New Car Review: 2013 Cadillac XTS AWD Premium

Black 2013 Cadillac XTS on curve above city at dusk
The 2013 Cadillac XTS.
Cadillac made its name with big cars. Coupes and Sedan DeVilles...but to read the majority of motoring press this year, you'd think the only thing they had to talk about was the new, small ATS.

Don't get me wrong, the ATS is a remarkable car (we've just driven it and a review is coming very soon), but there are two stories to be told...and the XTS is the other.

If you believe most of what's out there to read, the XTS falls short somehow, because it's not able to directly challenge BMW 7-series and Mercedes-Benz S-Class the way the ATS is breathing right down the neck of the revered 3-series.

But that's not failure. That's leaving room for one more Cadillac at the top of the range. Something priced north of $75,000. The XTS' mission is to significantly advance Cadillac's position in large American luxury cars. Don't forget, it replaces the late, (largely) unlamented DTS, a car that was hard to find outside of rental fleets and retirement communities.

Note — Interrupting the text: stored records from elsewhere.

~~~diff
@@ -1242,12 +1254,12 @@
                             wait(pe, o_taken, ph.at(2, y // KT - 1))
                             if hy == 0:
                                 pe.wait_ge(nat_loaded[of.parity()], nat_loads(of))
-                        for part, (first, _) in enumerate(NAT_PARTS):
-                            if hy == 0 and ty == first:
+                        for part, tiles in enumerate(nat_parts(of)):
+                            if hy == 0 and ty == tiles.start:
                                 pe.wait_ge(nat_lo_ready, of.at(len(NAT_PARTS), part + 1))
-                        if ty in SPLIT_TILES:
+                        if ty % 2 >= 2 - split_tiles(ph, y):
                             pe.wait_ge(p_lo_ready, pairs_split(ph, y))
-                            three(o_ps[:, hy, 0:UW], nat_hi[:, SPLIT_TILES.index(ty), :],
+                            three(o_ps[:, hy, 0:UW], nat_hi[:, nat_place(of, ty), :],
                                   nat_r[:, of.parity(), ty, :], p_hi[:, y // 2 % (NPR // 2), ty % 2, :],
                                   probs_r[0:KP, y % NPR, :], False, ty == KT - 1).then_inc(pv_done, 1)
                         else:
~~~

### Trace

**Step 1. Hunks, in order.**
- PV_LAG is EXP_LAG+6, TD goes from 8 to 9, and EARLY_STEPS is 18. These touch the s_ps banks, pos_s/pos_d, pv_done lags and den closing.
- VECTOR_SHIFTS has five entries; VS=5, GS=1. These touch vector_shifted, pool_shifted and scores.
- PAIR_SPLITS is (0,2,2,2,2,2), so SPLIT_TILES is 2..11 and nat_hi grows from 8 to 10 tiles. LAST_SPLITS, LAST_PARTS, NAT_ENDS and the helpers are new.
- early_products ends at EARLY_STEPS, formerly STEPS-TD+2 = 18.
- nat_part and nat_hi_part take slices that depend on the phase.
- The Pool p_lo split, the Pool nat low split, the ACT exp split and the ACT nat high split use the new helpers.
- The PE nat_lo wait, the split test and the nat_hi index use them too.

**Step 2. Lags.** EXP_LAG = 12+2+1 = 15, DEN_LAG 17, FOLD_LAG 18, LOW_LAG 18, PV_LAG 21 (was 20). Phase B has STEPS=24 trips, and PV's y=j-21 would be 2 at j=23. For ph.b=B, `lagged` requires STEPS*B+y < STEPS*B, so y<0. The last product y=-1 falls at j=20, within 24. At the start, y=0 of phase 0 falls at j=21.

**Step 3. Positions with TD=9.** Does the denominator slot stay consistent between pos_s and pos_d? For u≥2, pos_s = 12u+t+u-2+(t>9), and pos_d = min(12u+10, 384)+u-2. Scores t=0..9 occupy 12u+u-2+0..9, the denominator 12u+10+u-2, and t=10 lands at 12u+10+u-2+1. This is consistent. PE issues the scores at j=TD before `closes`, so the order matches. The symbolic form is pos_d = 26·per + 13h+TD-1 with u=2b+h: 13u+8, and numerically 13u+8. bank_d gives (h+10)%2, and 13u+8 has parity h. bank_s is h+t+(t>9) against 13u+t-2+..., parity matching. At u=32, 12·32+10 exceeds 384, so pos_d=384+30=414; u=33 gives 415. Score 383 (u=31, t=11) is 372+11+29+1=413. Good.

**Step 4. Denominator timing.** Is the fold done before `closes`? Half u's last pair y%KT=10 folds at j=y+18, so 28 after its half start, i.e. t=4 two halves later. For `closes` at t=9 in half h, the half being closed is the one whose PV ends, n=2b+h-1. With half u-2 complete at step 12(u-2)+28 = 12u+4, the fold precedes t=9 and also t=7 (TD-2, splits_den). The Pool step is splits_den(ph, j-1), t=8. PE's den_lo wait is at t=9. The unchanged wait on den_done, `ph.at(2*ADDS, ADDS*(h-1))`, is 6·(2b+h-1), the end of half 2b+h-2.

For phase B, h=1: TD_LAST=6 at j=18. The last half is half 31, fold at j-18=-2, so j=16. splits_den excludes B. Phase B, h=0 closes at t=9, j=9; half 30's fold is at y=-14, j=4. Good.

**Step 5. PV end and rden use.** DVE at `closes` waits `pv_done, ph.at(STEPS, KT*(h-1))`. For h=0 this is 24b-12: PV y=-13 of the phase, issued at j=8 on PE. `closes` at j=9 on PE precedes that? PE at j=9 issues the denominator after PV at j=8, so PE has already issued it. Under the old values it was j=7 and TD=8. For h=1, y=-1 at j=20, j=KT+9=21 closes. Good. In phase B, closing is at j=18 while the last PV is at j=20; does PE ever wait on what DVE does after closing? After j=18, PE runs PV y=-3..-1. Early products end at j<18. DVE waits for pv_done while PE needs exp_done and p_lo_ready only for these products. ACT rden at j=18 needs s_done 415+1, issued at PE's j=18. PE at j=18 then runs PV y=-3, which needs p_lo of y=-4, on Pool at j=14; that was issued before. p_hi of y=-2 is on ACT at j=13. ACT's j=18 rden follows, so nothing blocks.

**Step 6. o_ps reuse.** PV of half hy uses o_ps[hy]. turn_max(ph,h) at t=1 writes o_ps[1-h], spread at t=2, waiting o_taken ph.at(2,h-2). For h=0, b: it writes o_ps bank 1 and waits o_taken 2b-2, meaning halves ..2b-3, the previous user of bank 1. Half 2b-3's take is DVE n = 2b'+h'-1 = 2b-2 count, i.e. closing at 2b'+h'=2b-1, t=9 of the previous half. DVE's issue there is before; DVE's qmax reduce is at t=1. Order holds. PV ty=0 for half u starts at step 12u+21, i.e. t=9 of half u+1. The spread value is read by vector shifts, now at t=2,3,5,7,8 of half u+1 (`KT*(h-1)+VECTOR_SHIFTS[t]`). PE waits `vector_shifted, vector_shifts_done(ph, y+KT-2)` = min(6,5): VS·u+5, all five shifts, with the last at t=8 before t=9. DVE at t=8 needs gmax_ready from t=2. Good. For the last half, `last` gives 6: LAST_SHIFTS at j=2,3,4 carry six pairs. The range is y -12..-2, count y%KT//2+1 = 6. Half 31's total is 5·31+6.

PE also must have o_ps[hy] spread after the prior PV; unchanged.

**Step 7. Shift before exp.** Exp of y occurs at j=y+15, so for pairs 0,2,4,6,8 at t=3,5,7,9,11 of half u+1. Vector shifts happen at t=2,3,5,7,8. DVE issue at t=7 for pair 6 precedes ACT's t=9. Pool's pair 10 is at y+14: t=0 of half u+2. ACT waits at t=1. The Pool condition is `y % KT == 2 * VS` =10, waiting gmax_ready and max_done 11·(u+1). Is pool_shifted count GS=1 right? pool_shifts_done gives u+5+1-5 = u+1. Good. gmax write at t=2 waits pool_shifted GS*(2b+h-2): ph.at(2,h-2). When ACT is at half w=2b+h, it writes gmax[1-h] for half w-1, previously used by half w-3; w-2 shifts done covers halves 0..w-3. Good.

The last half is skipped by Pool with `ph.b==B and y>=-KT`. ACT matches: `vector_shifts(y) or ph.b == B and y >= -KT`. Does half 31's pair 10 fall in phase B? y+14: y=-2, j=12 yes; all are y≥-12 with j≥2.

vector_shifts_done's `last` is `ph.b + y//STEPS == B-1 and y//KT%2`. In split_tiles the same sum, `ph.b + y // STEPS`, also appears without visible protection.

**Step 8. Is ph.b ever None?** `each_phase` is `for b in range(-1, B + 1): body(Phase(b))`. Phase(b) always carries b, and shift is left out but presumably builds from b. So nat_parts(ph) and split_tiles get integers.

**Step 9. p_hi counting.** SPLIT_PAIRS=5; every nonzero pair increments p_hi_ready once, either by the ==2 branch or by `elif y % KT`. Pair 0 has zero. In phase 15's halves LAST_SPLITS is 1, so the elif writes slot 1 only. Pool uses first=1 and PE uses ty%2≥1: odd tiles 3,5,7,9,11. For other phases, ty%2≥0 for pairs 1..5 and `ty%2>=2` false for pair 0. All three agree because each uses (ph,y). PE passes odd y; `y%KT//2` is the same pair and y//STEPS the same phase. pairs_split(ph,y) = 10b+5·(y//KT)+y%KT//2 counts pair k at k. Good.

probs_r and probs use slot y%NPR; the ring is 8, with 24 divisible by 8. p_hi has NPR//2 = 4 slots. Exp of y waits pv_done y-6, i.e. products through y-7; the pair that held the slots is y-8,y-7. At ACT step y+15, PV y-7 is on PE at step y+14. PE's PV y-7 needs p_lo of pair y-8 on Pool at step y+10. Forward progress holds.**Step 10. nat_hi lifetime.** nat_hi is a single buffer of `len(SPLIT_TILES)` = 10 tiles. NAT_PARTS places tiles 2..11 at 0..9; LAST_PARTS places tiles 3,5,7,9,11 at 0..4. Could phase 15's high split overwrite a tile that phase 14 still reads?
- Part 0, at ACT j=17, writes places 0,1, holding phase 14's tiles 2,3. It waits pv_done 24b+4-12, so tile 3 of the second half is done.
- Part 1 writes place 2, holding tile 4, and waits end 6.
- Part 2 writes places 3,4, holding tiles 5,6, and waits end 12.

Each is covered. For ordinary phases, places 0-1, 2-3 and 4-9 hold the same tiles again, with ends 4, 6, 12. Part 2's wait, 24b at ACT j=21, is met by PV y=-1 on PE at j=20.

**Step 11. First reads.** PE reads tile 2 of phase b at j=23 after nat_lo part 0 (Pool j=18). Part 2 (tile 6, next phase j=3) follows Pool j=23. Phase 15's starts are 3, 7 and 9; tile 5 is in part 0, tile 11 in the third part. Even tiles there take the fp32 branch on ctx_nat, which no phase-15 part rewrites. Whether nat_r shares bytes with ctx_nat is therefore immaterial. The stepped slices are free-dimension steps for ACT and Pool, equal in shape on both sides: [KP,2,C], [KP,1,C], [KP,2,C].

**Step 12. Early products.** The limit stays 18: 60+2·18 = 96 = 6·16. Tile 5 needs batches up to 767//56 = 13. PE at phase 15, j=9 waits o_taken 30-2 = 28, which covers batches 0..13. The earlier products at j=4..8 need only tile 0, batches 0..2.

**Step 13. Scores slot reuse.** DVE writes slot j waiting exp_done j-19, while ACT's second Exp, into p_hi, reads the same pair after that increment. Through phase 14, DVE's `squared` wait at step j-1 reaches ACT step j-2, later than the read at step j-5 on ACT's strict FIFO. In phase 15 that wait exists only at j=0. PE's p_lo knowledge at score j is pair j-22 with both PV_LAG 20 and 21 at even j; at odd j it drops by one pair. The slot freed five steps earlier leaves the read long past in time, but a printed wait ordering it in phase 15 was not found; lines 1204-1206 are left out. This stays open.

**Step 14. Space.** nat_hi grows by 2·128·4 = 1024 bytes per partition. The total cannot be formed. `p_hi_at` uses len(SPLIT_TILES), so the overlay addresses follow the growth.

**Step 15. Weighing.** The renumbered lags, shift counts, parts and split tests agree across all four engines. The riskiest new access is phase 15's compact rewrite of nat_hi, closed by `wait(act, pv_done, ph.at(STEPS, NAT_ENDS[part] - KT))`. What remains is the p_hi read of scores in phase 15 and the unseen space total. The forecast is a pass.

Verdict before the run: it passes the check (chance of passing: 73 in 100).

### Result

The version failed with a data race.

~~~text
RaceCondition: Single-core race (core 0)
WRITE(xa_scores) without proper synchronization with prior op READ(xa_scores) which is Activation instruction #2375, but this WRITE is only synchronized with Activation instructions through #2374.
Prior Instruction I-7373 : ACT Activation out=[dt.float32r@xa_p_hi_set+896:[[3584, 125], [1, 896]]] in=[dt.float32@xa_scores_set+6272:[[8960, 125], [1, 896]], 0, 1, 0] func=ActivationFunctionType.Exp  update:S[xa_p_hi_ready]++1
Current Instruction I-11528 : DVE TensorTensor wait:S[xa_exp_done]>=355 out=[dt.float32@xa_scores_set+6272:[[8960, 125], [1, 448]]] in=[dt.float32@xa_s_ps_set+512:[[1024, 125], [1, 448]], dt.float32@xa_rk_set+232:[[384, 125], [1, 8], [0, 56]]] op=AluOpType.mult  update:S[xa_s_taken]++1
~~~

To say that the XTS is better than the DTS is an understatement. For a front-wheel drive car based on a Buick platform, it's frankly amazing. We had the all-wheel drive Premium model for a week...which included magnetic ride control, 19-inch wheels, four wheel anti-lock disc brakes (Brembos up front) and a HiPer Strut front suspension...all standard. At 202 inches, it's absolutely a big car...but it moves with a silken grace that would have been unthinkable in a big Cadillac until now.

The base price of $55,810 (base front-wheel drives start at $44,075 ...$2,605 less than the old DTS) gets you a 304-horsepower V6 with a six-speed automatic transmission, an efficient powertrain that delivers an EPA estimated 17 city/26 highway.

2013 Cadillac XTS interior, black with wood accents, CUE touchscreen and reconfigurable gauge cluster
The 2013 Cadillac XTS interior.
Inside, as you can see above, the bad old days of GM plastics has vanished. You're surrounded by soft-touch leather, real wood and piano black. Here, the standard equipment list brings a full complement of airbags, a heads-up display, a reconfigurable gauge cluster (you pick which information goes where on either side of the speedometer), three-zone climate control, ambient lighting, heated rear seats and heated and ventilated front seats, a heated steering wheel, and a Bose audio system controlled the CUE (Cadillac User Experience)...the big screen in the middle of the dash.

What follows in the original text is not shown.